Extracted data entries:
▽

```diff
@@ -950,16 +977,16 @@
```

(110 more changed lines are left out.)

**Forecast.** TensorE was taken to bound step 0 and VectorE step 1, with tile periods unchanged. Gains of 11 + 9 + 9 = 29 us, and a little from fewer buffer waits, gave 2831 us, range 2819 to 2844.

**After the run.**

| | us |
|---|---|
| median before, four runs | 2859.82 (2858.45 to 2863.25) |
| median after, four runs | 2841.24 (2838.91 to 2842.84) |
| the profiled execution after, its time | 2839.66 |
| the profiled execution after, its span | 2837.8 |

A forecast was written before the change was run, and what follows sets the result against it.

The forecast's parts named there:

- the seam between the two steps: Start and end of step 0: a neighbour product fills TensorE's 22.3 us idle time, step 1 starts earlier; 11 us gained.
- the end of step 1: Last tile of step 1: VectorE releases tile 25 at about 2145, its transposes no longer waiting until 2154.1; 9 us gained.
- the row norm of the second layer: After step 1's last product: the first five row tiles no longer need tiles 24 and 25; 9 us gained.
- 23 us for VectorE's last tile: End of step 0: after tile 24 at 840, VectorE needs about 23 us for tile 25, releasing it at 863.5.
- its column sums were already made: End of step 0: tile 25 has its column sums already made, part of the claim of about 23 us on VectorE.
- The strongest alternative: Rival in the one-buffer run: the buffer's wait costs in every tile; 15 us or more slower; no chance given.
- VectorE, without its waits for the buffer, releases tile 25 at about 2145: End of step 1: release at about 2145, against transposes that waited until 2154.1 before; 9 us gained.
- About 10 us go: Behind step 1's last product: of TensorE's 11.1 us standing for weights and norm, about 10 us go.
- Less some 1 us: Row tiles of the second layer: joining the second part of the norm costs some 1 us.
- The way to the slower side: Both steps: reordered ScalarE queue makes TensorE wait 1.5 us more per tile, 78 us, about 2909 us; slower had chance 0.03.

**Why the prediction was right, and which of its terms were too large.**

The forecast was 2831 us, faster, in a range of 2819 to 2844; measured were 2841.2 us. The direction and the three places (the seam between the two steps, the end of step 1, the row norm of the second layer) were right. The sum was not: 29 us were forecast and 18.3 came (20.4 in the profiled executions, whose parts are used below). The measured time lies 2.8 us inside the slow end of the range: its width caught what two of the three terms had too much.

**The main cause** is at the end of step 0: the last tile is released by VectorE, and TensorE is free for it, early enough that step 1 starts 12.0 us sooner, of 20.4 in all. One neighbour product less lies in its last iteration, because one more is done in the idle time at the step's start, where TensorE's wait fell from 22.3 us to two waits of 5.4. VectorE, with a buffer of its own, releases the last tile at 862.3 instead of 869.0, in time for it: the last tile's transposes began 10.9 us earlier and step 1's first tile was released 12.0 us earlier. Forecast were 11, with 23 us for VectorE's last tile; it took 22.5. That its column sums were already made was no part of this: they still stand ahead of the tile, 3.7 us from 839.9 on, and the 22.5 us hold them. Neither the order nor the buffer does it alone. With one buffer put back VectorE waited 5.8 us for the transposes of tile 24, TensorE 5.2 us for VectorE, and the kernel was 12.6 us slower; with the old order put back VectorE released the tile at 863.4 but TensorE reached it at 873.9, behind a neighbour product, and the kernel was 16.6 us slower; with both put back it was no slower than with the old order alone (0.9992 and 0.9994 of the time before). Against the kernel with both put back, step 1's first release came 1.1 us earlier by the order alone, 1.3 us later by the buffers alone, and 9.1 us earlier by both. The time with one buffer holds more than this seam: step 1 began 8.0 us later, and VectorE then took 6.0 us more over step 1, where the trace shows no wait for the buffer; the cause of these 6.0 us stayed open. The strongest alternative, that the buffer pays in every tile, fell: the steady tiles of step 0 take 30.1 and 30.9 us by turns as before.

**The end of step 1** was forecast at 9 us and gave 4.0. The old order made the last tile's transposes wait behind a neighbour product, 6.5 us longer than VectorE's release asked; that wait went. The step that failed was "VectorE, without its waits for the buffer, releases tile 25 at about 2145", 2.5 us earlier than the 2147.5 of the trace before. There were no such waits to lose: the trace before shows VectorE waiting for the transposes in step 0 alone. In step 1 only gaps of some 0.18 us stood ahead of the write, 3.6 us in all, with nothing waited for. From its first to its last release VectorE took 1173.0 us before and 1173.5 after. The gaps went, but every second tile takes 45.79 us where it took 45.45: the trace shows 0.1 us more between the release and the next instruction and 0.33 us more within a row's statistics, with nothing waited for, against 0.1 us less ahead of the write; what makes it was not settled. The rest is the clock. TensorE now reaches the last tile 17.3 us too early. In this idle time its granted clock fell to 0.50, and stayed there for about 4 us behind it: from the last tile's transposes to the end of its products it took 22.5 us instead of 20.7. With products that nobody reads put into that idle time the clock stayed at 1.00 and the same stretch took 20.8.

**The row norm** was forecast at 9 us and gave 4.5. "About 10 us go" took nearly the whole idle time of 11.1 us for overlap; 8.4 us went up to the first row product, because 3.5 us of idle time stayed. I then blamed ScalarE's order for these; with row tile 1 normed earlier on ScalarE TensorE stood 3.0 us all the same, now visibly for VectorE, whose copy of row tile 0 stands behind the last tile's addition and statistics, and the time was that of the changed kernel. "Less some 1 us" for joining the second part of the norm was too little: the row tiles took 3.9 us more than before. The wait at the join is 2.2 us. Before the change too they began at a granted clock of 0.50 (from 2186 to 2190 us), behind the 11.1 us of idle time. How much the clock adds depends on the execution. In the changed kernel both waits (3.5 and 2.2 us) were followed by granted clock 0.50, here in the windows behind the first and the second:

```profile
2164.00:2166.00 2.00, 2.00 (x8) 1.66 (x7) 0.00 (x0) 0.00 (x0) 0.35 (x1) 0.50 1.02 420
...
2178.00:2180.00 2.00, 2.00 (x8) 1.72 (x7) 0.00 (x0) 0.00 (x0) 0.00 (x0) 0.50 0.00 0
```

△

The lines to copy run from the first line of the entries to the line containing "- Less some"; copy them exactly and output nothing else.

### [Reply]
```diff
@@ -950,16 +977,16 @@
```

(110 more changed lines are left out.)

**Forecast.** TensorE was taken to bound step 0 and VectorE step 1, with tile periods unchanged. Gains of 11 + 9 + 9 = 29 us, and a little from fewer buffer waits, gave 2831 us, range 2819 to 2844.

**After the run.**

| | us |
|---|---|
| median before, four runs | 2859.82 (2858.45 to 2863.25) |
| median after, four runs | 2841.24 (2838.91 to 2842.84) |
| the profiled execution after, its time | 2839.66 |
| the profiled execution after, its span | 2837.8 |

A forecast was written before the change was run, and what follows sets the result against it.

The forecast's parts named there:

- the seam between the two steps: Start and end of step 0: a neighbour product fills TensorE's 22.3 us idle time, step 1 starts earlier; 11 us gained.
- the end of step 1: Last tile of step 1: VectorE releases tile 25 at about 2145, its transposes no longer waiting until 2154.1; 9 us gained.
- the row norm of the second layer: After step 1's last product: the first five row tiles no longer need tiles 24 and 25; 9 us gained.
- 23 us for VectorE's last tile: End of step 0: after tile 24 at 840, VectorE needs about 23 us for tile 25, releasing it at 863.5.
- its column sums were already made: End of step 0: tile 25 has its column sums already made, part of the claim of about 23 us on VectorE.
- The strongest alternative: Rival in the one-buffer run: the buffer's wait costs in every tile; 15 us or more slower; no chance given.
- VectorE, without its waits for the buffer, releases tile 25 at about 2145: End of step 1: release at about 2145, against transposes that waited until 2154.1 before; 9 us gained.
- About 10 us go: Behind step 1's last product: of TensorE's 11.1 us standing for weights and norm, about 10 us go.
- Less some 1 us: Row tiles of the second layer: joining the second part of the norm costs some 1 us.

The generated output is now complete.